思想

他者を理解するということ

明日、大腸ポリープを切除するため朝霞市の病院に入院する。

問題なければ翌日には退院出来る。

久しぶりにまとまった時間を得たので読書をしようと思い、ケント・ギルバート氏の『まだGHQの洗脳に縛られている日本人』(PHP研究所)という本を読んだ。

「世界まるごとハウマッチ」に出ていた人でしょう、と言ってわかる人は、今ではそれほどいないのかもしれない。

ギルバート氏は弁護士だが、1971年の大学在学中にモルモン教の宣教師として初来日した。

75年、沖縄海洋博のアメリカパビリオンのガイドとして再来日した。

資格は暫定外交官である。

この暫定外交官として共に来日した友人が、沖縄で山形県出身の女性と恋に落ち、結婚すると父親に手紙を書いたそうだ。

するとこのような返事が来た。

「日本に行くのは勝手だが、よもや日本人と結婚するとは。おまえは人間と結婚する気はないのかね?」

彼はまた手紙を書いた。

「私は家族を捨てるか、愛する女性を捨てるかという選択を迫られています」、と。

すると父から電話がきた。

「それほどの強い決意なのか。では、その女性を我が家に連れて来なさい。気立ての良い女性なら家族として迎える決心がついた。だが息子よ、これだけはわかって欲しい。私はかつて日本人と戦った。

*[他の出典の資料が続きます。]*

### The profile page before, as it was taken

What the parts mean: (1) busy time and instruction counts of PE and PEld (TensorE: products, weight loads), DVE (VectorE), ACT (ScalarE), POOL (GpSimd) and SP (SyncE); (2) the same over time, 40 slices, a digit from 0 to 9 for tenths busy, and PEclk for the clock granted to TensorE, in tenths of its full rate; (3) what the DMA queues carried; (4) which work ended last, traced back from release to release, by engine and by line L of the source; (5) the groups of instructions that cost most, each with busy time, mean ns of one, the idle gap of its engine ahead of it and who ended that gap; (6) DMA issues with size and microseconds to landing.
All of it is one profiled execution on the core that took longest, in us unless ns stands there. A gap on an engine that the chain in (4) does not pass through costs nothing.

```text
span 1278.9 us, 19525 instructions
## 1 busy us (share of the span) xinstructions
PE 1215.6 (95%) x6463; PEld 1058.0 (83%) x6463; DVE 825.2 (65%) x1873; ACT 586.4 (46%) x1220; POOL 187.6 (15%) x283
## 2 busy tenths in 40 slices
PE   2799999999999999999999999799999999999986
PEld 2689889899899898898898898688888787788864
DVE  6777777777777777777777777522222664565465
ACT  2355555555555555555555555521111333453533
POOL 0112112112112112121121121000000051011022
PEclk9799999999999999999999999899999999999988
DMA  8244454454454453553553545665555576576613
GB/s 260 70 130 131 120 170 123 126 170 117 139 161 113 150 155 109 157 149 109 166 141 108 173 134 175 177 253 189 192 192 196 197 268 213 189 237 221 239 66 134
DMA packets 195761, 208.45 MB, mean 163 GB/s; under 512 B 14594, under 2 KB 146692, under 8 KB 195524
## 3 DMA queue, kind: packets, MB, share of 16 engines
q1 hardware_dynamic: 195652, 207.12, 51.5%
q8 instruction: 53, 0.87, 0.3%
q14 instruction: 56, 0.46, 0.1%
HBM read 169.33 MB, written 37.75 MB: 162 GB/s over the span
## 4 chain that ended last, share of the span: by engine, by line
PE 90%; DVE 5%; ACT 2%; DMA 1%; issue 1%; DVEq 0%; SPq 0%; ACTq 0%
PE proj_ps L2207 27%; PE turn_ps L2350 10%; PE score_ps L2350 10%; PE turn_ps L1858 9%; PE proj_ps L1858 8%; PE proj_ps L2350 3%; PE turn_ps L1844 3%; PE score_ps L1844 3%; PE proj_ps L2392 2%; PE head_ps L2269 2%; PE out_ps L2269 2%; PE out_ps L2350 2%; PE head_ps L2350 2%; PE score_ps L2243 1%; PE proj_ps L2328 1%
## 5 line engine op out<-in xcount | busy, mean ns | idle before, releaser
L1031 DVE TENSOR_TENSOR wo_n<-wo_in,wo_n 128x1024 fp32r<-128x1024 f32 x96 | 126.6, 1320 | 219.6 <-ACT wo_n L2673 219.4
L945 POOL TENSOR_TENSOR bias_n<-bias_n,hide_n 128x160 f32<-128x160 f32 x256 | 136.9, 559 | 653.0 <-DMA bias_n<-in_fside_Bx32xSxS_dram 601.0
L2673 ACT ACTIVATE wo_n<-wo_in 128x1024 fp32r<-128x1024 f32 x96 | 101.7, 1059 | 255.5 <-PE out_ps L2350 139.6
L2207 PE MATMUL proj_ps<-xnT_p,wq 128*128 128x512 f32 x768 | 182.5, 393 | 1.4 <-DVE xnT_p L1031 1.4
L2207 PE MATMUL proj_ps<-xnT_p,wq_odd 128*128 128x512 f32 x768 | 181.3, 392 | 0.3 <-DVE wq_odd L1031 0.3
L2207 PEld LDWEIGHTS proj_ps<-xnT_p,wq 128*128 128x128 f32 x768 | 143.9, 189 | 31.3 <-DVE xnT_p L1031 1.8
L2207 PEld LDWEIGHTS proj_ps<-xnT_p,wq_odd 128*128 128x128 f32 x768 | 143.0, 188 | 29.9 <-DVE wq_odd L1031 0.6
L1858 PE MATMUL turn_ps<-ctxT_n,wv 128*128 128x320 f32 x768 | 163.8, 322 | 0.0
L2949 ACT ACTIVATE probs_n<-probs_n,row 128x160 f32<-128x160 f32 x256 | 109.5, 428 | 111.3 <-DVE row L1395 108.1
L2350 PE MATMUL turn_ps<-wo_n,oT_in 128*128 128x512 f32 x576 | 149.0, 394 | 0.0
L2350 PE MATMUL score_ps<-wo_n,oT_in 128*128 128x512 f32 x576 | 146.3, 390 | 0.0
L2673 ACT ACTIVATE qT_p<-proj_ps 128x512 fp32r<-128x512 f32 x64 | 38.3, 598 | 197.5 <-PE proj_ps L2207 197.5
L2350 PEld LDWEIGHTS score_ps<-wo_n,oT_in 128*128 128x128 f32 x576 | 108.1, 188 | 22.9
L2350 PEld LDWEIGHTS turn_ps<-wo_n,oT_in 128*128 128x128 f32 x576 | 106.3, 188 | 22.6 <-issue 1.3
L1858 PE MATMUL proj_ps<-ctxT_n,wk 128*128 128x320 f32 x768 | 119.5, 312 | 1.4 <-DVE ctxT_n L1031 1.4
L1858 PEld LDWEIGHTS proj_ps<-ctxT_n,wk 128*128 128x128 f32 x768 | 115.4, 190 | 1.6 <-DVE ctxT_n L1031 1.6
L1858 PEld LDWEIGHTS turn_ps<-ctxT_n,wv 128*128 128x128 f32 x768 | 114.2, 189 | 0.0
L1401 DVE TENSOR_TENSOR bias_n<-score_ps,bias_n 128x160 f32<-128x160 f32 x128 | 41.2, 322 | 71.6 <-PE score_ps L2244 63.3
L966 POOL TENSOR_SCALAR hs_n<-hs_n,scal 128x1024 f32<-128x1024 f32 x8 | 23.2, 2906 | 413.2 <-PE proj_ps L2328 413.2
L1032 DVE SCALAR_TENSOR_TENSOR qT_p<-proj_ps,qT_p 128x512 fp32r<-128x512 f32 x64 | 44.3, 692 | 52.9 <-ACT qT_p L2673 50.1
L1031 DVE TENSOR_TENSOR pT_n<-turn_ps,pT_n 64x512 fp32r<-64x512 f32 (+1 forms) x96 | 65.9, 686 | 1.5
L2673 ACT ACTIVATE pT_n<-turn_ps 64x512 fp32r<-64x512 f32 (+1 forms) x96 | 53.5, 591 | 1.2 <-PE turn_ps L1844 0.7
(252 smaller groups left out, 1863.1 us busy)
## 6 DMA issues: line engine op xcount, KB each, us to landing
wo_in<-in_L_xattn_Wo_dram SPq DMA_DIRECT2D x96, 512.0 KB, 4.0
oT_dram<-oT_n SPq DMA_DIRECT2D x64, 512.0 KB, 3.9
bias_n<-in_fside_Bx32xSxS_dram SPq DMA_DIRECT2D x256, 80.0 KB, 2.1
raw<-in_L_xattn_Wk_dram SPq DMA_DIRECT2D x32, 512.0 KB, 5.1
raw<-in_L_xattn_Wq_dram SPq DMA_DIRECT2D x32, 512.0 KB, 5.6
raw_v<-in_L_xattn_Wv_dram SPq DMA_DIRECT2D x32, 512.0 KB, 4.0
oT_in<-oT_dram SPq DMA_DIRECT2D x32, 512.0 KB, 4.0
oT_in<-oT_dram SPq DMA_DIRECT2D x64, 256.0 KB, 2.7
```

その当時は、日本人がとてもおなじ人間であるという感情は持てなかったのだ、ということを」

彼はその女性と結婚し、今ではアメリカで仲良く暮らしている、とのこと。

戦争終結から30年ほど経った頃でも、まだアメリカ人の気持ちにはそのような感情があったのだ、という話。

ギルバート氏はアメリカ人だが、日本を擁護する本を出版して下さっている。

東条英機の知られざる側面を紹介し、「彼を悪人として断じたのは、誰かを悪者にしなければ自分達の行いを到底、正当化することが出来なかったからだ」と明言しておられる。

戦後の日本人はGHQの占領政策に翻弄されたと思うが、新しい時代を迎えるにあたり、人間本来の素晴らしさを開花出来る国、そして時代にしていきたいものだと切に願う。